PROVIDED RECORDS:
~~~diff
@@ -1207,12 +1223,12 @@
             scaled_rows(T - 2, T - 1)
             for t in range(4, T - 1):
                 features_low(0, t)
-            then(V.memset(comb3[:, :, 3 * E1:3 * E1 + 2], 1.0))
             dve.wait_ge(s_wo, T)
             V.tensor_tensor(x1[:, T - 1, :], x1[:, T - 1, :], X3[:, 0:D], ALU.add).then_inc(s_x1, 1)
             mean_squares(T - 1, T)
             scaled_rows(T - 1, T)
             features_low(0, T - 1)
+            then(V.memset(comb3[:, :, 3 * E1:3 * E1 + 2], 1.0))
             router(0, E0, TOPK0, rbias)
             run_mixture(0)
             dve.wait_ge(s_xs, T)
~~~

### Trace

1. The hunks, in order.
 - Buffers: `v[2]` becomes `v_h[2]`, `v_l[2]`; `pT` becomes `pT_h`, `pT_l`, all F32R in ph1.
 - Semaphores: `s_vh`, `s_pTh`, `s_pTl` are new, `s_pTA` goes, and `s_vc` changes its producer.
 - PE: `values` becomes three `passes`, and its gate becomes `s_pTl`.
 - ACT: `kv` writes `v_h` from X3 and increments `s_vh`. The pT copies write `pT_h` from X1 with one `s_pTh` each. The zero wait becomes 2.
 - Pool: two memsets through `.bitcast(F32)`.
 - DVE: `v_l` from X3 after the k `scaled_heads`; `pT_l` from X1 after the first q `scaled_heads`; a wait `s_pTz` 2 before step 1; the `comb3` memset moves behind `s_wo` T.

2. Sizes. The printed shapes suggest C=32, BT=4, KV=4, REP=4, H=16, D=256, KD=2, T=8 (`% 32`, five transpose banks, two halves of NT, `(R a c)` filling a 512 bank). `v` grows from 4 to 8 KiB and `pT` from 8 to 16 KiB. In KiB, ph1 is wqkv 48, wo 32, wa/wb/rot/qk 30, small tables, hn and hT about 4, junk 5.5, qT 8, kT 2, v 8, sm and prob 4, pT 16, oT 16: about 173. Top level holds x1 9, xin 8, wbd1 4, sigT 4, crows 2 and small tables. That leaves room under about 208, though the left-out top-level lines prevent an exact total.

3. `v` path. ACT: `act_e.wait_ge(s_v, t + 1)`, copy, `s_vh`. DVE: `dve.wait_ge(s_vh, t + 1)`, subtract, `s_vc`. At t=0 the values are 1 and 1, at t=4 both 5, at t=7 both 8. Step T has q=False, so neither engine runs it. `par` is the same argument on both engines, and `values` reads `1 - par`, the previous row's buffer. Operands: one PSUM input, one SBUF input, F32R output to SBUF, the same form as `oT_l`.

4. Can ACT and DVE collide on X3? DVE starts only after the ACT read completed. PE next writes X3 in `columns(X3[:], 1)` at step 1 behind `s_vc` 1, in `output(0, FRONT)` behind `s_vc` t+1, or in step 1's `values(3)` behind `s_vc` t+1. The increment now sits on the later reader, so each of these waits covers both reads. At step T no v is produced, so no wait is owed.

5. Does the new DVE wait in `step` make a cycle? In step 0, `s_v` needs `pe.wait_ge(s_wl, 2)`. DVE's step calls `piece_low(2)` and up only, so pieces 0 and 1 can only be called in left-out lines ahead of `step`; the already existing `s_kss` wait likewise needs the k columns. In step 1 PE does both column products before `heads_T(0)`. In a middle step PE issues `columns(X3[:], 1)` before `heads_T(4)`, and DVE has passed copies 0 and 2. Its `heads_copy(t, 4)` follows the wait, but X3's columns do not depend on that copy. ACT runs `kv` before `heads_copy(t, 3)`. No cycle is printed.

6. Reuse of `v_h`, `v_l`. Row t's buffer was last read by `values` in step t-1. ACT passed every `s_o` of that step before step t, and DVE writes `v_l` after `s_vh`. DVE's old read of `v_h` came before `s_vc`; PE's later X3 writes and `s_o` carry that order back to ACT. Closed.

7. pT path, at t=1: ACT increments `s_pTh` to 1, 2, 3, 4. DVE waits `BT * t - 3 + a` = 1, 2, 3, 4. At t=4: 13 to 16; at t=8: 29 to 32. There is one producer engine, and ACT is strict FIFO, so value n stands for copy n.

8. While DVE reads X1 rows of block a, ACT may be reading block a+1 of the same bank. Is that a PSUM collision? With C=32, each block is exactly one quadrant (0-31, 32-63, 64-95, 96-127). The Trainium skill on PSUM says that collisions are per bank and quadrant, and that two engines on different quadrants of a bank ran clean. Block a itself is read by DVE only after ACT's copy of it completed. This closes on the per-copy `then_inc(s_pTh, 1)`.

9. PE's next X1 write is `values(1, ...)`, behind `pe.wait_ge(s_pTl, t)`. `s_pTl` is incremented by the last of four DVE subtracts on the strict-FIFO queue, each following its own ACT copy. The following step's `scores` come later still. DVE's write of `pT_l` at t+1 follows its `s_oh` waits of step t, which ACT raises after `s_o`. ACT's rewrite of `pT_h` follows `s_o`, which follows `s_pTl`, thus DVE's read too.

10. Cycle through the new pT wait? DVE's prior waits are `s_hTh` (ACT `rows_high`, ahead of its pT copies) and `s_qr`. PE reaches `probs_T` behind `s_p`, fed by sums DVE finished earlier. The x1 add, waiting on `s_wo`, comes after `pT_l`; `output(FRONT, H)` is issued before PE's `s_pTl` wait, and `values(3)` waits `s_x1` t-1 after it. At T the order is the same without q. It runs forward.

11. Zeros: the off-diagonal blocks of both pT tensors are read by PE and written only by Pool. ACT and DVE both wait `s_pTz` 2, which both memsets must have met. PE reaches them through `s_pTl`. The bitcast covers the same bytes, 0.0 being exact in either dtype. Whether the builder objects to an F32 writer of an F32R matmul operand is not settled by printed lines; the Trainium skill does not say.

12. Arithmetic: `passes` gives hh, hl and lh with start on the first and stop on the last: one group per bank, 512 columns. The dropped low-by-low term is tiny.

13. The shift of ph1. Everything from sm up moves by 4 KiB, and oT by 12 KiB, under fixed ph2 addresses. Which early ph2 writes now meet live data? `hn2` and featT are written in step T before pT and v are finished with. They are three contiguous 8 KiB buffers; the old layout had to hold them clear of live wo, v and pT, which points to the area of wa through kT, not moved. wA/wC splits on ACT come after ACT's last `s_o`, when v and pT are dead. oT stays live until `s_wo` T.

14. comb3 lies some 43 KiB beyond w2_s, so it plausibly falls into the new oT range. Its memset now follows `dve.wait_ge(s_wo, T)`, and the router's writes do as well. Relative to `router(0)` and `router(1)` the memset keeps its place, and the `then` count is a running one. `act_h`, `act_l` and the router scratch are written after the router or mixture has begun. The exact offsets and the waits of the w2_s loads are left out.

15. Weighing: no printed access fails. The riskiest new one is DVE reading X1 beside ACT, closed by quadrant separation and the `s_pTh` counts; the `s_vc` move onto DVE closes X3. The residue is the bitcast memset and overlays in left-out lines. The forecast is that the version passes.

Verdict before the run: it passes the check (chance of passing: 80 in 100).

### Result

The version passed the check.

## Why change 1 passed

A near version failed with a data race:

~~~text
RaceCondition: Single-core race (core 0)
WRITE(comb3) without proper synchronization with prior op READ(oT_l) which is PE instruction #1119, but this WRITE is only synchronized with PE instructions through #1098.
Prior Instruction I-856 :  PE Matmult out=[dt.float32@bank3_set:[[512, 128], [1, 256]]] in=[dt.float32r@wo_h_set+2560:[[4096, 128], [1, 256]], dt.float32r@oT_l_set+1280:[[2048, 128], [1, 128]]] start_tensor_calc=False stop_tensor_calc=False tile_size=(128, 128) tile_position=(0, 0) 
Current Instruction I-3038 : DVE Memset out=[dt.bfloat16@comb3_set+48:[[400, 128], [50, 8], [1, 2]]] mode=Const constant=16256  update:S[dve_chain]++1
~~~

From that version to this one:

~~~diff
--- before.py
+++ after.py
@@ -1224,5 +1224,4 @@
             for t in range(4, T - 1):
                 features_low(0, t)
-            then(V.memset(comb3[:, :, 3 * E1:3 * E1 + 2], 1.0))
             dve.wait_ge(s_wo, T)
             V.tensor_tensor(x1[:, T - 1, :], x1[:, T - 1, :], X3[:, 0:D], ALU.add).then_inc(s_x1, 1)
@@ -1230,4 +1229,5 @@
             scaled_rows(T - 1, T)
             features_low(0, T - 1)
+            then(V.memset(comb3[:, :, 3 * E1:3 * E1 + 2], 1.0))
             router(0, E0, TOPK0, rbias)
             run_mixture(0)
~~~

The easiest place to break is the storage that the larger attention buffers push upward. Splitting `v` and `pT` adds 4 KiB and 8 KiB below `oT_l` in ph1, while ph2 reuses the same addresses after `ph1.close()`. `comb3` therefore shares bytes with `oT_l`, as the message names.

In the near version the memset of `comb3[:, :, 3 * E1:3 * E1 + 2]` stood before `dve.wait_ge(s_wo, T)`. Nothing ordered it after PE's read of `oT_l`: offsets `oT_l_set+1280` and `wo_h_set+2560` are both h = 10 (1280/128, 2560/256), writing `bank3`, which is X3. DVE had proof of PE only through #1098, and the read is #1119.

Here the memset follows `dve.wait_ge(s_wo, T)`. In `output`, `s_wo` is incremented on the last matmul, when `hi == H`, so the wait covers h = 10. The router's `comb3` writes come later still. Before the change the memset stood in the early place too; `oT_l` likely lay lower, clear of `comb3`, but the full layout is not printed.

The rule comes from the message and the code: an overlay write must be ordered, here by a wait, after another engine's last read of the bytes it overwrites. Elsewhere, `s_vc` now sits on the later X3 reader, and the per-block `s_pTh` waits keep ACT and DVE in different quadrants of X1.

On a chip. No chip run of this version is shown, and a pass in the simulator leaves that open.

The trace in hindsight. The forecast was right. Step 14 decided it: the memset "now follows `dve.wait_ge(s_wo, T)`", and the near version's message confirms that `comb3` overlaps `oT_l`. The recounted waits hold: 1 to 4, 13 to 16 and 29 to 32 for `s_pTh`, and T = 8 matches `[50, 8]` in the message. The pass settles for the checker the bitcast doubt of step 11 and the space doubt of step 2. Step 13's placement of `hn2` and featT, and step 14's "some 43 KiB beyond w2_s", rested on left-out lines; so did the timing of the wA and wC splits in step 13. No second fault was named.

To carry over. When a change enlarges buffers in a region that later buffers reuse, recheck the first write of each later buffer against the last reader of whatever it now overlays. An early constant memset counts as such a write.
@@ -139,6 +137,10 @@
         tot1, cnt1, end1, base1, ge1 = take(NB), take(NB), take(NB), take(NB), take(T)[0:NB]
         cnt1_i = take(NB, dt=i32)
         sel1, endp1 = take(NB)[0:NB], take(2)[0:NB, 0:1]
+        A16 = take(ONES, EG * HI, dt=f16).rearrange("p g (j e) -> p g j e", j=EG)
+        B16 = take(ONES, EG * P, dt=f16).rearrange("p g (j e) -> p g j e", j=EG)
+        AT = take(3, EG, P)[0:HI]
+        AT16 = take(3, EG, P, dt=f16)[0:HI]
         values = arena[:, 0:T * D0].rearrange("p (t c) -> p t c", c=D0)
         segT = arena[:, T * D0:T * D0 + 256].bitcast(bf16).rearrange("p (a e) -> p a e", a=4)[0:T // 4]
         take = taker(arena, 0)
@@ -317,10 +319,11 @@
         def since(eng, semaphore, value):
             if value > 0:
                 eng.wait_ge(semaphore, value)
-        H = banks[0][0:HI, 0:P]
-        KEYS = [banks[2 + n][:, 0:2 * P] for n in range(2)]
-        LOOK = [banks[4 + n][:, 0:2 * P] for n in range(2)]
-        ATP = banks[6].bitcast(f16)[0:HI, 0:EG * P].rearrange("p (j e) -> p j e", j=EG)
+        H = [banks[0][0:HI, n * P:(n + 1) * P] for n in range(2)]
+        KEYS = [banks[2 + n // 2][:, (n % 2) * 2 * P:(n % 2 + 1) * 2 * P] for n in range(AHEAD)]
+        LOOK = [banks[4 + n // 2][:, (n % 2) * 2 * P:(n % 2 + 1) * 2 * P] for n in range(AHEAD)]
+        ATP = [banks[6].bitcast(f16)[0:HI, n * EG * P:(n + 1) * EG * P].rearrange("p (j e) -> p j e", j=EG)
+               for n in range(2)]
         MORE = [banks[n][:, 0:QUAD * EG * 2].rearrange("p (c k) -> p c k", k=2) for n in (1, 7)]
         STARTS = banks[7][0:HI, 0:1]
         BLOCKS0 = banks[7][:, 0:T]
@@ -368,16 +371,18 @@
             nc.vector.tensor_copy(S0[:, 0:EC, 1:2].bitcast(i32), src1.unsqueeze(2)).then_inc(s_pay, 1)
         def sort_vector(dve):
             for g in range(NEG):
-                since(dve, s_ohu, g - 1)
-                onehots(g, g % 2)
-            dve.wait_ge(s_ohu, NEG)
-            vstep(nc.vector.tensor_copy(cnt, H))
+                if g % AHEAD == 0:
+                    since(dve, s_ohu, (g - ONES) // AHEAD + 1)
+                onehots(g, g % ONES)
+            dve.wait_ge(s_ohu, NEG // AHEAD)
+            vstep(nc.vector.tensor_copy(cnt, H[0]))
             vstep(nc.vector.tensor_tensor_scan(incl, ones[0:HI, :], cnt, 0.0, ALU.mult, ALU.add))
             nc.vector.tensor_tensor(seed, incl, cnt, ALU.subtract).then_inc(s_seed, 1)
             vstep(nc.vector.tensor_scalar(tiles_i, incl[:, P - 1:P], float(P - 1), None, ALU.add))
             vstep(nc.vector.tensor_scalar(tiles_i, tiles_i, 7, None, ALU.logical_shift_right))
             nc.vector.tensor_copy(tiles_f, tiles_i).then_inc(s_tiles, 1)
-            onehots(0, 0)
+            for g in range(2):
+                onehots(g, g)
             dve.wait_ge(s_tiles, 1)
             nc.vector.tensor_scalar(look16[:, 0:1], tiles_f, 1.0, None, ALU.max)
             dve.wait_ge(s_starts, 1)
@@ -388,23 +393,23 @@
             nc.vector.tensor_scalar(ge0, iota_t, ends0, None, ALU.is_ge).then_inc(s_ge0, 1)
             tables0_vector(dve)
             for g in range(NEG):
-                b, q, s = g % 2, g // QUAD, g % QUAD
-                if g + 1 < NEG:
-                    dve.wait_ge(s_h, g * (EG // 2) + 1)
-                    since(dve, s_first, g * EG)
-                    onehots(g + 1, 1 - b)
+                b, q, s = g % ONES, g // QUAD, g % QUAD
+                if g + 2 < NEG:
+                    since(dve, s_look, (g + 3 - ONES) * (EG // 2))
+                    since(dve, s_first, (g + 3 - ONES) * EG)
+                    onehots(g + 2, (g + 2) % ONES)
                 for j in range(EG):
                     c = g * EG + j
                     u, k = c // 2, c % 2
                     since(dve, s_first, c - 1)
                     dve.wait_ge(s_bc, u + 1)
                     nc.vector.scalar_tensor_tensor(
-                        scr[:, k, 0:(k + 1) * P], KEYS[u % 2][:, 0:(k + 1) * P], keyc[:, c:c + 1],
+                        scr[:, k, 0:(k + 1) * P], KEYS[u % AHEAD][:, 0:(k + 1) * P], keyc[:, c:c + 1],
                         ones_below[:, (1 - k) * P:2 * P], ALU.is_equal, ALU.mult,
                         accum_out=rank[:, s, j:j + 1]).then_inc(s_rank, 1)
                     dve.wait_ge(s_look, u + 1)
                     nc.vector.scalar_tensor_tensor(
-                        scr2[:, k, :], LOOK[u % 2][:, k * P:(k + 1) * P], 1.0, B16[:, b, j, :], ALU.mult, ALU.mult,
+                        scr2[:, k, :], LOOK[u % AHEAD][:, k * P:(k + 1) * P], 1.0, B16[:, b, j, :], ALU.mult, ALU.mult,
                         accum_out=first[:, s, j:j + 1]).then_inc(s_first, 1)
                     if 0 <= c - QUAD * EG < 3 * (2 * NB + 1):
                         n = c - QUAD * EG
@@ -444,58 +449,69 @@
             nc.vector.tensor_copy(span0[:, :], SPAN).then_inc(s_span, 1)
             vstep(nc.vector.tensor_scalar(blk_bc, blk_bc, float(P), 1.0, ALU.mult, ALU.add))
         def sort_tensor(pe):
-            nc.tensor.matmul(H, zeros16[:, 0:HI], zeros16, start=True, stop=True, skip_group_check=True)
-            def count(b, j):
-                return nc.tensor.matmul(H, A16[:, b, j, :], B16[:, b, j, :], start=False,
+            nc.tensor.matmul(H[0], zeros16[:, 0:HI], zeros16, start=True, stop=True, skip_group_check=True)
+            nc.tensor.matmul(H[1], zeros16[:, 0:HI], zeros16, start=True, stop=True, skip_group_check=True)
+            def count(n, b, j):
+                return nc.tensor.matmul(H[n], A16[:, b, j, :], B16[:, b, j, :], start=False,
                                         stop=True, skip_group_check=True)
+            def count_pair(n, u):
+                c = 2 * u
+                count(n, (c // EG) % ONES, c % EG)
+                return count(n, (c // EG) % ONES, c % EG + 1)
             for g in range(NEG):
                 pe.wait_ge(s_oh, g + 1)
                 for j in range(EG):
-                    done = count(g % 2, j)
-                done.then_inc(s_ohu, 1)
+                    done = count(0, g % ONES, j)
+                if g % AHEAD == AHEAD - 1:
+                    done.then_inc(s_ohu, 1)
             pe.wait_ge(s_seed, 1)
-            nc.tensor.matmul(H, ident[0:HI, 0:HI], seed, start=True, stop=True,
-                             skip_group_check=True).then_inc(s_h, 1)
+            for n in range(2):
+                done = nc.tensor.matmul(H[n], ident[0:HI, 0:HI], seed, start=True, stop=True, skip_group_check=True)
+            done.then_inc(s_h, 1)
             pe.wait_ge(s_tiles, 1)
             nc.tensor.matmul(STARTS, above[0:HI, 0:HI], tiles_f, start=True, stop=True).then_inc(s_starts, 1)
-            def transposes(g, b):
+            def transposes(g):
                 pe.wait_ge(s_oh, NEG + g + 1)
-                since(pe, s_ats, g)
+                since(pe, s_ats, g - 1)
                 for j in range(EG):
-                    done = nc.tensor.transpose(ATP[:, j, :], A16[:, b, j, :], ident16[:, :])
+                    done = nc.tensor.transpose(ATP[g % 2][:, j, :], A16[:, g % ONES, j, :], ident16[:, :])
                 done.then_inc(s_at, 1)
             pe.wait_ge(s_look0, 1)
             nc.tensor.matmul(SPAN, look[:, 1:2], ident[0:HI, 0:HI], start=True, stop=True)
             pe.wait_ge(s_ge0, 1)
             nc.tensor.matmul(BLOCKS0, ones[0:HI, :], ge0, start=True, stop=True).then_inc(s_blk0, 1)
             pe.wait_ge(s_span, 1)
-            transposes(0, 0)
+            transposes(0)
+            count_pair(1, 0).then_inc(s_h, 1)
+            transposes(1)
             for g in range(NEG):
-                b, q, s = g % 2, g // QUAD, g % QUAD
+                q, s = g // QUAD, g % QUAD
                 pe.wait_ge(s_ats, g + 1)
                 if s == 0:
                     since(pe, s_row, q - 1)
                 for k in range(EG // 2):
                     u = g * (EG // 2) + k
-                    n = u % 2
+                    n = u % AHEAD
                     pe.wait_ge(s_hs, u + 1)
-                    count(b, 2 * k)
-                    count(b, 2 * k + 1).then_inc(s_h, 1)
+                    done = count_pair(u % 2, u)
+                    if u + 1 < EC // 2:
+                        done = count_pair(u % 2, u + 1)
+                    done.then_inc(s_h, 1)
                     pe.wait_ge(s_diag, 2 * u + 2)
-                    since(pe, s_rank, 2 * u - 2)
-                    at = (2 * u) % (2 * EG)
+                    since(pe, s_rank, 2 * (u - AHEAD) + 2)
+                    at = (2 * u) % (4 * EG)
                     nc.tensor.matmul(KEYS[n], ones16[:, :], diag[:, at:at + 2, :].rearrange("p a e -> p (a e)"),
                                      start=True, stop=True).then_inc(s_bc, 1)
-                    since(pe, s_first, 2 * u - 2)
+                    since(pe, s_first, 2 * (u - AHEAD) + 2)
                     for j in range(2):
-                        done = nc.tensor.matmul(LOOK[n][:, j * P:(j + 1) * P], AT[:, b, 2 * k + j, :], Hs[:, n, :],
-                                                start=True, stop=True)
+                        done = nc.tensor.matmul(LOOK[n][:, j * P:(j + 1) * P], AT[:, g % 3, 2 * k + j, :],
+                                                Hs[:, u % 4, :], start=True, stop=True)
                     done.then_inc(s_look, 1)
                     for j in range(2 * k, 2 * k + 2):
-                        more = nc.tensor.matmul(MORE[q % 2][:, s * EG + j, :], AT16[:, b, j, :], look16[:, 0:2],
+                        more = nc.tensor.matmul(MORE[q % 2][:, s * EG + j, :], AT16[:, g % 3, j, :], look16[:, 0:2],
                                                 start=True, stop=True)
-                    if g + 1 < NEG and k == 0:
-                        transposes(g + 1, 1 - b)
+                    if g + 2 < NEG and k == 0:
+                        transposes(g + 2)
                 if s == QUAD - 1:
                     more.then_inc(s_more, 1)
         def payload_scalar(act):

WORK INSTRUCTIONS:
Search the listing for the string "producer". Copy each line where it turns up.

ANSWER SPACE:
 - Semaphores: `s_vh`, `s_pTh`, `s_pTl` are new, `s_pTA` goes, and `s_vc` changes its producer.
7. pT path, at t=1: ACT increments `s_pTh` to 1, 2, 3, 4. DVE waits `BT * t - 3 + a` = 1, 2, 3, 4. At t=4: 13 to 16; at t=8: 29 to 32. There is one producer engine, and ACT is strict FIFO, so value n stands for copy n.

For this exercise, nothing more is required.